MySpace looks to USC to help servers keep up with users
- 26 Jun 2008How do you keep a potential half-billion social networkers current? A Viterbi School of Engineering expert tackles the growth problems of one of the world's largest computing systems
Imagine a moment - a thousandth of a second - in the life of a MySpace computer.
In that brief fraction of an eye blink, thousands of fingers on mice, spread across thousands of square miles, have clicked-in urgent requests for as many chunks of data: a photo needed in Minneapolis, video needed in Des Moines, a forum comment wanted by an observer in Detroit.
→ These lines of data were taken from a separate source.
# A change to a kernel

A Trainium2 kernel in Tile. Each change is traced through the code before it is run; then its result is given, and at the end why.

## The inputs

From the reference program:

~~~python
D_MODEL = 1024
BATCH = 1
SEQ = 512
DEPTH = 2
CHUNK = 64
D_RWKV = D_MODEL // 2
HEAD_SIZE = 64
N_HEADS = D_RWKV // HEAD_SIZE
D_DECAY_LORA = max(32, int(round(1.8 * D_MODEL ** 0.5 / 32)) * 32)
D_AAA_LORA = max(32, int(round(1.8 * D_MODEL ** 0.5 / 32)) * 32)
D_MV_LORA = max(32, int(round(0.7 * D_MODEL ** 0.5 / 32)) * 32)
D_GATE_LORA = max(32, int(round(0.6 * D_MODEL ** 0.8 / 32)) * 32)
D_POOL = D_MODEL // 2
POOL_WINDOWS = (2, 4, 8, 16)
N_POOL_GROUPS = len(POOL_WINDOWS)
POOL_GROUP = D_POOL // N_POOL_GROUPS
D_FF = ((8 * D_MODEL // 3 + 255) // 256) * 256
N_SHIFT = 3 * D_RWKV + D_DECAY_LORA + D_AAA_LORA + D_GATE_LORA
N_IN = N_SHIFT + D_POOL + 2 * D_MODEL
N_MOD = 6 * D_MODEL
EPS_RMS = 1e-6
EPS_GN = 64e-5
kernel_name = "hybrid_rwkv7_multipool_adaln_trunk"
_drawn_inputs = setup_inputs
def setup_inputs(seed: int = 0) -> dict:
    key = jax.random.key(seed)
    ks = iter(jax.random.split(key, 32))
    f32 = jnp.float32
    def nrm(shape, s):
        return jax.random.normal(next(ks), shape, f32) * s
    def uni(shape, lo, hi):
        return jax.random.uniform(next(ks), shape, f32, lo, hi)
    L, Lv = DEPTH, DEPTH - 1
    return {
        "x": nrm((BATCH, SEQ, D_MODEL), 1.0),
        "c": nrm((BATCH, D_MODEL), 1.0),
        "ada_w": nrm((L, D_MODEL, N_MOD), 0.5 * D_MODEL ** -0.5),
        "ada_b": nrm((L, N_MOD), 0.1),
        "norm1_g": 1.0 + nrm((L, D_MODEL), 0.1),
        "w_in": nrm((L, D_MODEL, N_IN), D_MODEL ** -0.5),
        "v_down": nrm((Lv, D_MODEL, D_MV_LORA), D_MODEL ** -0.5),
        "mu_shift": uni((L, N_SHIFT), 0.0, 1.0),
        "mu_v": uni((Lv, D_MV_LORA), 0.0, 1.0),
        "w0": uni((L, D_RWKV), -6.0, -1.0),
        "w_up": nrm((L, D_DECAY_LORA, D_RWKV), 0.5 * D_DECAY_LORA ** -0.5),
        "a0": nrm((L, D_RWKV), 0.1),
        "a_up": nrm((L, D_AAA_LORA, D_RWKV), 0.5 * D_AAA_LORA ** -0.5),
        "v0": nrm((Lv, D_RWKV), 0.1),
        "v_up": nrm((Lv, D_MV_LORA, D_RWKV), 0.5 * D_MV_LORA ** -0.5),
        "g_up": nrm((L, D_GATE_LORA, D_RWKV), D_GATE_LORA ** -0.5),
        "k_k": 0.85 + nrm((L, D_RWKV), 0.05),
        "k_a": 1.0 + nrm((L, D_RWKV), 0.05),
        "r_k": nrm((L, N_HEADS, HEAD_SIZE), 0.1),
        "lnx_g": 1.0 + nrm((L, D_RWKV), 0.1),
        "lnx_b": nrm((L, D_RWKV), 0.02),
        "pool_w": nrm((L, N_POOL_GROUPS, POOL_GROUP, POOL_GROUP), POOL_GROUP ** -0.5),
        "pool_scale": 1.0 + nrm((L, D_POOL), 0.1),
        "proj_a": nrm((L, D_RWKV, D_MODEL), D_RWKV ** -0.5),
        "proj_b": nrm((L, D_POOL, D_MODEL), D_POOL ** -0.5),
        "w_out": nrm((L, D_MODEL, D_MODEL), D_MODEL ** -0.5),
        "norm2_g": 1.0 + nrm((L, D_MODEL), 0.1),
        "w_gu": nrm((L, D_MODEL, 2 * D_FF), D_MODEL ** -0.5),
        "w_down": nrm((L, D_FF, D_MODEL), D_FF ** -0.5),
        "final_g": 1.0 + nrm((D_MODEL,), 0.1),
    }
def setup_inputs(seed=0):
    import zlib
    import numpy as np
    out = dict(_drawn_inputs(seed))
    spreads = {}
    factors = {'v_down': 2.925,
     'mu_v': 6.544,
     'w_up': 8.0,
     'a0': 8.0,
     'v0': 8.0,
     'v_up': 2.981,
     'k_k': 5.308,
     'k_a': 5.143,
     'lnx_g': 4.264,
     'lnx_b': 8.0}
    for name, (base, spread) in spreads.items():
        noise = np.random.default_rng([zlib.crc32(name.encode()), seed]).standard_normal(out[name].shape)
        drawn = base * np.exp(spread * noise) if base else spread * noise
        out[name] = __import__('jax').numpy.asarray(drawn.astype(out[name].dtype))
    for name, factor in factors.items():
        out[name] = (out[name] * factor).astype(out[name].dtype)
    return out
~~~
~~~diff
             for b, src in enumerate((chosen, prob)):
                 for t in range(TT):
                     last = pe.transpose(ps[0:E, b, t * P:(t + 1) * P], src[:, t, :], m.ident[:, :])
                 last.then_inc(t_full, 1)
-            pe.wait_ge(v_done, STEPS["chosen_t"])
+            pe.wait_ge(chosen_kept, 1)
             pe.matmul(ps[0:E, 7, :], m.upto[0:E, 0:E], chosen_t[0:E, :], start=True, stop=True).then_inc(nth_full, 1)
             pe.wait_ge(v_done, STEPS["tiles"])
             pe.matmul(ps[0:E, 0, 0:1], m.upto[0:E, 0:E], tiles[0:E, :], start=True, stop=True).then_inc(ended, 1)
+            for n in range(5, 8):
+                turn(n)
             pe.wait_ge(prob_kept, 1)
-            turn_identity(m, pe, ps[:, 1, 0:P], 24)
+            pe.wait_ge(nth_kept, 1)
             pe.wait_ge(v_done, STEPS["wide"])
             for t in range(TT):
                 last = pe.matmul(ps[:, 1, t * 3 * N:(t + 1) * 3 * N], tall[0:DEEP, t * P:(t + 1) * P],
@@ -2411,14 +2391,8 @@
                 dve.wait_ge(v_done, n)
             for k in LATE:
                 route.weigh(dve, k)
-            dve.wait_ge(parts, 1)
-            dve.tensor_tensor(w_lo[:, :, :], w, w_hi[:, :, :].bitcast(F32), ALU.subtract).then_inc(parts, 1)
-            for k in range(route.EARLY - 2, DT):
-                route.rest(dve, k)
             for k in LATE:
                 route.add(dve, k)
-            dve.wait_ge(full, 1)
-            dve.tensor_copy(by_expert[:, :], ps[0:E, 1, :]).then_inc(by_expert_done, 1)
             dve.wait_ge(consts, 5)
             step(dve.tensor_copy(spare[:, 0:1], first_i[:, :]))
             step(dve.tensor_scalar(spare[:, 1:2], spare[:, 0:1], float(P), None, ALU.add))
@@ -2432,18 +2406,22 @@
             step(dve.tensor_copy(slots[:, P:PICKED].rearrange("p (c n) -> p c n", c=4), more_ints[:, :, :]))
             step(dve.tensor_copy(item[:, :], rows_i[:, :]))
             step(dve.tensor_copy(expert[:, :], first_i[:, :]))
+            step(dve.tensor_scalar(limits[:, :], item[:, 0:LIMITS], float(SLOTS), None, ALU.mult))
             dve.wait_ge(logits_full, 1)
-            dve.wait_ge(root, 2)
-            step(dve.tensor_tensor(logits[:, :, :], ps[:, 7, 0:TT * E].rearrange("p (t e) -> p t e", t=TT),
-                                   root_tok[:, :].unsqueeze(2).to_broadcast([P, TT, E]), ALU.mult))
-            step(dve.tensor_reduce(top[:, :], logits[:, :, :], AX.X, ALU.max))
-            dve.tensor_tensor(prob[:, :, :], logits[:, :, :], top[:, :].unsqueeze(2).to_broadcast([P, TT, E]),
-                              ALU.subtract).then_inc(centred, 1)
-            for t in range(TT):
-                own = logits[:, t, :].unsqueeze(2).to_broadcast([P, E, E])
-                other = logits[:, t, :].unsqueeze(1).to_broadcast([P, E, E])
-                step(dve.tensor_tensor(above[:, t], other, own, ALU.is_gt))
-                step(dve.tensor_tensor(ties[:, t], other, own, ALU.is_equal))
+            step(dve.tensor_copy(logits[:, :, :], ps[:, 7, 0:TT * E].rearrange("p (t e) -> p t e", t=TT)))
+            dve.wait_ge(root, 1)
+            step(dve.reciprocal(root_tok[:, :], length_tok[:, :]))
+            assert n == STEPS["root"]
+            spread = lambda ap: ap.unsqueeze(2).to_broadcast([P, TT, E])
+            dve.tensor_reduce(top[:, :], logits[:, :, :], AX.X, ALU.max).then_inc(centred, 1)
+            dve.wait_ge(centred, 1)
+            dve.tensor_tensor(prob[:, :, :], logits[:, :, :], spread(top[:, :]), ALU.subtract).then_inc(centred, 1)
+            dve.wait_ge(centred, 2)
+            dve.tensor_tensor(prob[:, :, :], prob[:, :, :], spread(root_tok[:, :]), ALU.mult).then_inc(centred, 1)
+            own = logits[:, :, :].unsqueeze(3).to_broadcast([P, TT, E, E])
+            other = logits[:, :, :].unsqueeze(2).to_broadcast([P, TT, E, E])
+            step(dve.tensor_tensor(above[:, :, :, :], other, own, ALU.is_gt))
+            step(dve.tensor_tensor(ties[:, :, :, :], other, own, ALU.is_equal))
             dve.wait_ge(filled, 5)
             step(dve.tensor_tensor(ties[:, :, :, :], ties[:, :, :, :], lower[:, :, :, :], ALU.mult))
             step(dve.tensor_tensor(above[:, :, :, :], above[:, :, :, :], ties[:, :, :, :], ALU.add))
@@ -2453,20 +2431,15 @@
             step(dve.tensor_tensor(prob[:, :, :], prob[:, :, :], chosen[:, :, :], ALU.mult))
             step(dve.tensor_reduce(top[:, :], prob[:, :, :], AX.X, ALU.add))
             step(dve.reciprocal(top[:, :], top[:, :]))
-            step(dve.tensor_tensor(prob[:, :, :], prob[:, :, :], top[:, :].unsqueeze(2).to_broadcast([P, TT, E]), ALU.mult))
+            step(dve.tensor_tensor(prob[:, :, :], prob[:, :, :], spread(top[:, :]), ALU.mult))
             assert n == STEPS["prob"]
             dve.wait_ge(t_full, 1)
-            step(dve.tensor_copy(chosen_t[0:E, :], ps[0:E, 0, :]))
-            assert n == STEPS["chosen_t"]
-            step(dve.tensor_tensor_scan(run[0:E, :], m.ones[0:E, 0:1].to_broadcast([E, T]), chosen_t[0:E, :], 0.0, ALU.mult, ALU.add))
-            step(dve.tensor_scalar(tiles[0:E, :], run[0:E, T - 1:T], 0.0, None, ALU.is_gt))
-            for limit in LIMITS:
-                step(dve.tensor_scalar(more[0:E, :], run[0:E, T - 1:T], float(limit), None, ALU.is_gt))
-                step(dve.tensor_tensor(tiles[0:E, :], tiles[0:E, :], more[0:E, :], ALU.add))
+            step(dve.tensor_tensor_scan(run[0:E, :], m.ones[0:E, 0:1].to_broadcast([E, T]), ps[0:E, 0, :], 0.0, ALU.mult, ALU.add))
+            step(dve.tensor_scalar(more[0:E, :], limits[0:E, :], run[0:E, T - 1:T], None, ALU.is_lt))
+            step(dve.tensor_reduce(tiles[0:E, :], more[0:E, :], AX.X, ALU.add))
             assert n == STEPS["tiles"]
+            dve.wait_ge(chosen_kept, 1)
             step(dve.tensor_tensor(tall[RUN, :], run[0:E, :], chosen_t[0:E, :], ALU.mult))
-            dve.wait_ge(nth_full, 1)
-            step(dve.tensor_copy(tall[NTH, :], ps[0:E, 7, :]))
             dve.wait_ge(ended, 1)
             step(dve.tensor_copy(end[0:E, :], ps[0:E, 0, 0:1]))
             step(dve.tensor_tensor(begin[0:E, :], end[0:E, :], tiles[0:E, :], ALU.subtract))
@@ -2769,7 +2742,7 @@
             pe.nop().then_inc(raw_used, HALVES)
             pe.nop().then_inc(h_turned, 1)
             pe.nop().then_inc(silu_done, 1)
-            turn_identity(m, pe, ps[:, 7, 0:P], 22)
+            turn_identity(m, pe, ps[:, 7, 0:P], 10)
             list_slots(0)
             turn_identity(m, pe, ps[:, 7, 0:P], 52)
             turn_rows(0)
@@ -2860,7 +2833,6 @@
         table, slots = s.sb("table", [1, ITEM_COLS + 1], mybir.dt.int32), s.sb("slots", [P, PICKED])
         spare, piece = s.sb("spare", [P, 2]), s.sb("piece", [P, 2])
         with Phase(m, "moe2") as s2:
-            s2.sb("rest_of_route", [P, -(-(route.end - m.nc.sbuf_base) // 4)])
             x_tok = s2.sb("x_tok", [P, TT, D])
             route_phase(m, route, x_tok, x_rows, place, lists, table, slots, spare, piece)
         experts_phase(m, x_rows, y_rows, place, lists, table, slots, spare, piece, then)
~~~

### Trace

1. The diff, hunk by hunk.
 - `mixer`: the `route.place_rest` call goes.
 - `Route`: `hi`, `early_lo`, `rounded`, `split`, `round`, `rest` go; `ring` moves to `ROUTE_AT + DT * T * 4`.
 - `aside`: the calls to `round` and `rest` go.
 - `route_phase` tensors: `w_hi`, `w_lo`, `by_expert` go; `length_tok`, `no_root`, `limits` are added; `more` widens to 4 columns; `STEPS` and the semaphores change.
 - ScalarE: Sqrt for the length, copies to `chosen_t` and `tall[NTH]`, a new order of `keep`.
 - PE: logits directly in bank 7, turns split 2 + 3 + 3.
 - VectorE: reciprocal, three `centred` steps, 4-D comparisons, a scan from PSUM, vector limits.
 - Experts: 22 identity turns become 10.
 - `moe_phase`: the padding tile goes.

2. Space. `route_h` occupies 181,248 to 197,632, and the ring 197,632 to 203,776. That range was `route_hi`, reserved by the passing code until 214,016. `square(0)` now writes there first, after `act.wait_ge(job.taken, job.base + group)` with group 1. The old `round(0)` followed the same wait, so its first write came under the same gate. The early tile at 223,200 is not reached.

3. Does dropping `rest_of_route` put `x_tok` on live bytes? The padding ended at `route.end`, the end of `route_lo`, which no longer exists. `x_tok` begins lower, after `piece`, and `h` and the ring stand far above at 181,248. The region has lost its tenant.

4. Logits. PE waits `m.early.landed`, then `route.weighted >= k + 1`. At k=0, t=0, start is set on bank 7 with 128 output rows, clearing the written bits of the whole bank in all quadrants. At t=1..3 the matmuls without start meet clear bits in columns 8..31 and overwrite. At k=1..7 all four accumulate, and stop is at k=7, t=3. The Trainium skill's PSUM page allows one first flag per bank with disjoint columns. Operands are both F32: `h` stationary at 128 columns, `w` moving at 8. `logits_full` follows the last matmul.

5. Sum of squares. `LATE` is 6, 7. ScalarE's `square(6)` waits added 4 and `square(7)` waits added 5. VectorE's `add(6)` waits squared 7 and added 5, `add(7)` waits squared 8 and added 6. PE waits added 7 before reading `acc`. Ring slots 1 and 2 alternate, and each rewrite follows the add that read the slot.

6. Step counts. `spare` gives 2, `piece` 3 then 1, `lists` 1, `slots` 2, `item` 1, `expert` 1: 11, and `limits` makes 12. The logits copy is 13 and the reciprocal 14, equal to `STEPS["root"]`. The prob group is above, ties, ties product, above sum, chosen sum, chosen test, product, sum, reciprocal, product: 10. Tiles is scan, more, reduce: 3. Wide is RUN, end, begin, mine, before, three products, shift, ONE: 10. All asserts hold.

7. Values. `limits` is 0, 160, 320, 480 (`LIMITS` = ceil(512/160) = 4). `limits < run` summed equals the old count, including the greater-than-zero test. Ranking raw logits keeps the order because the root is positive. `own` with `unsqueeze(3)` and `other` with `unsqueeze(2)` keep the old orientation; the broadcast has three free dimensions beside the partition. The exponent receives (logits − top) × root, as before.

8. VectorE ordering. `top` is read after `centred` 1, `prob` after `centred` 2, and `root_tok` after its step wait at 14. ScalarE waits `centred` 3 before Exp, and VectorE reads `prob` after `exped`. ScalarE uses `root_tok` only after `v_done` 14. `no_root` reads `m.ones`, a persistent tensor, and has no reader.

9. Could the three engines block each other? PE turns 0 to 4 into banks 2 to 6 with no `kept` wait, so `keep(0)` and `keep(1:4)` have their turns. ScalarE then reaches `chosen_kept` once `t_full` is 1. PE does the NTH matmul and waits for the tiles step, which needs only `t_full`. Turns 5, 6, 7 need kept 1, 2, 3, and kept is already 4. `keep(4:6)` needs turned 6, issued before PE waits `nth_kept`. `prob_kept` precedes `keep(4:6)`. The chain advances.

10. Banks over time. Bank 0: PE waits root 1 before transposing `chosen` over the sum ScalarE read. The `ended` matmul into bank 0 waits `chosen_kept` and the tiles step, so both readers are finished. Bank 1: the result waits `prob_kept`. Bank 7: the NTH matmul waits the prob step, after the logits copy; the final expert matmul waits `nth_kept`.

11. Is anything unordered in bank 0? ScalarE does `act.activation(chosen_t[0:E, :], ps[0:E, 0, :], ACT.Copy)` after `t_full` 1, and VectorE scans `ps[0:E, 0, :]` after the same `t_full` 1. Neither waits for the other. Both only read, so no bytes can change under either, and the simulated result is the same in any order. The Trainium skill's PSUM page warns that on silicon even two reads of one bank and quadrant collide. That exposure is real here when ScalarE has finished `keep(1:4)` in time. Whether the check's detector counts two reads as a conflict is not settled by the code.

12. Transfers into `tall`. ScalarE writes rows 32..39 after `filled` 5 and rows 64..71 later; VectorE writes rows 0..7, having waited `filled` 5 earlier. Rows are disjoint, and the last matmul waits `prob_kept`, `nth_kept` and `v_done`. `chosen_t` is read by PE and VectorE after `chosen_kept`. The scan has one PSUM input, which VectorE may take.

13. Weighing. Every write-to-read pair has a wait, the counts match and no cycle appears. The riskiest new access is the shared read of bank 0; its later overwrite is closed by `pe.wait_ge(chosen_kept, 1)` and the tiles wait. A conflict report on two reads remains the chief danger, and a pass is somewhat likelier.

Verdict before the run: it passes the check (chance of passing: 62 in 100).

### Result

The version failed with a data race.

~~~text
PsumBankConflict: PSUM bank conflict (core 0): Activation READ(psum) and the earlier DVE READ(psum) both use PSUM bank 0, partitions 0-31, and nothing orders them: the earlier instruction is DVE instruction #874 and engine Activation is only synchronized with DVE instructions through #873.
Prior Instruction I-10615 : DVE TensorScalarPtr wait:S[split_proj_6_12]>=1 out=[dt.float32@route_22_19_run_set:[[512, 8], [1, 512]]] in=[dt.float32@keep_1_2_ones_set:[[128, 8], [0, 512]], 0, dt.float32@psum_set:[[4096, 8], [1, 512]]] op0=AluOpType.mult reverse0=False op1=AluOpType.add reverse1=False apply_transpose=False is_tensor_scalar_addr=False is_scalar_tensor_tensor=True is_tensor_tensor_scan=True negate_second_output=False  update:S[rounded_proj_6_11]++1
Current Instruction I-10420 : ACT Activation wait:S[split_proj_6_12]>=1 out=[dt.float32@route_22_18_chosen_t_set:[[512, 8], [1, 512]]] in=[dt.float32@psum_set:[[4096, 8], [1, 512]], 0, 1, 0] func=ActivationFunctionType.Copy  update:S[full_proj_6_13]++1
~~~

As the vast social networking system grows, each millisecond becomes more and more crowded with requests like these. Now, a University of Southern California specialist is working to make sure that the answers keep coming back quickly, even with tens of millions of new users.
"If MySpace were less successful," notes Shahram Ghandeharizadeh, a professor in the USC Viterbi School of Engineering's department of computer science, "there would be no problem. But at the current volume of transactions, getting to the data quickly becomes an issue. "
The key to speed and capacity is what is called DRAM. "Ideally," says Ghandeharizadeh, who is director of the USC Database Laboratory, "you want all the data requested to be in the quick-access cache memory of the servers, the DRAM, rather than having to retrieve it from the servers' disc memory, which is much slower."
But the total volume of data created by users is far more than the DRAM cache will hold. And as the user population grows at an accelerating pace, more and more requests arrive to query a larger and larger body of information. Even the innovative Berkeley DataBase system (BDB) that MySpace uses to keep interactions quick is coming under increasing strain.
BDB keeps MySpace information flowing by quadruple redundancy: each section of users is served not by one but by four overlapping servers that share DRAM space, making the system faster, more reliable, and more scalable.
"Now it works," says Felipe Cariño, who heads MySpace Research, the company's in-house R&D facility, "but if you double it, it may not." And he says the population may in fact double as people in China and other areas learn to meet and greet each other on their own sites.
Ghandeharizadeh is working with Cariño, a 1995 USC Marshall School Executive M.B.A., to find a way around the impending squeeze. Cariño dubs the effort the "Gemini Project," after the famous twins: "Two heads, Viterbi and MySpace, coming together."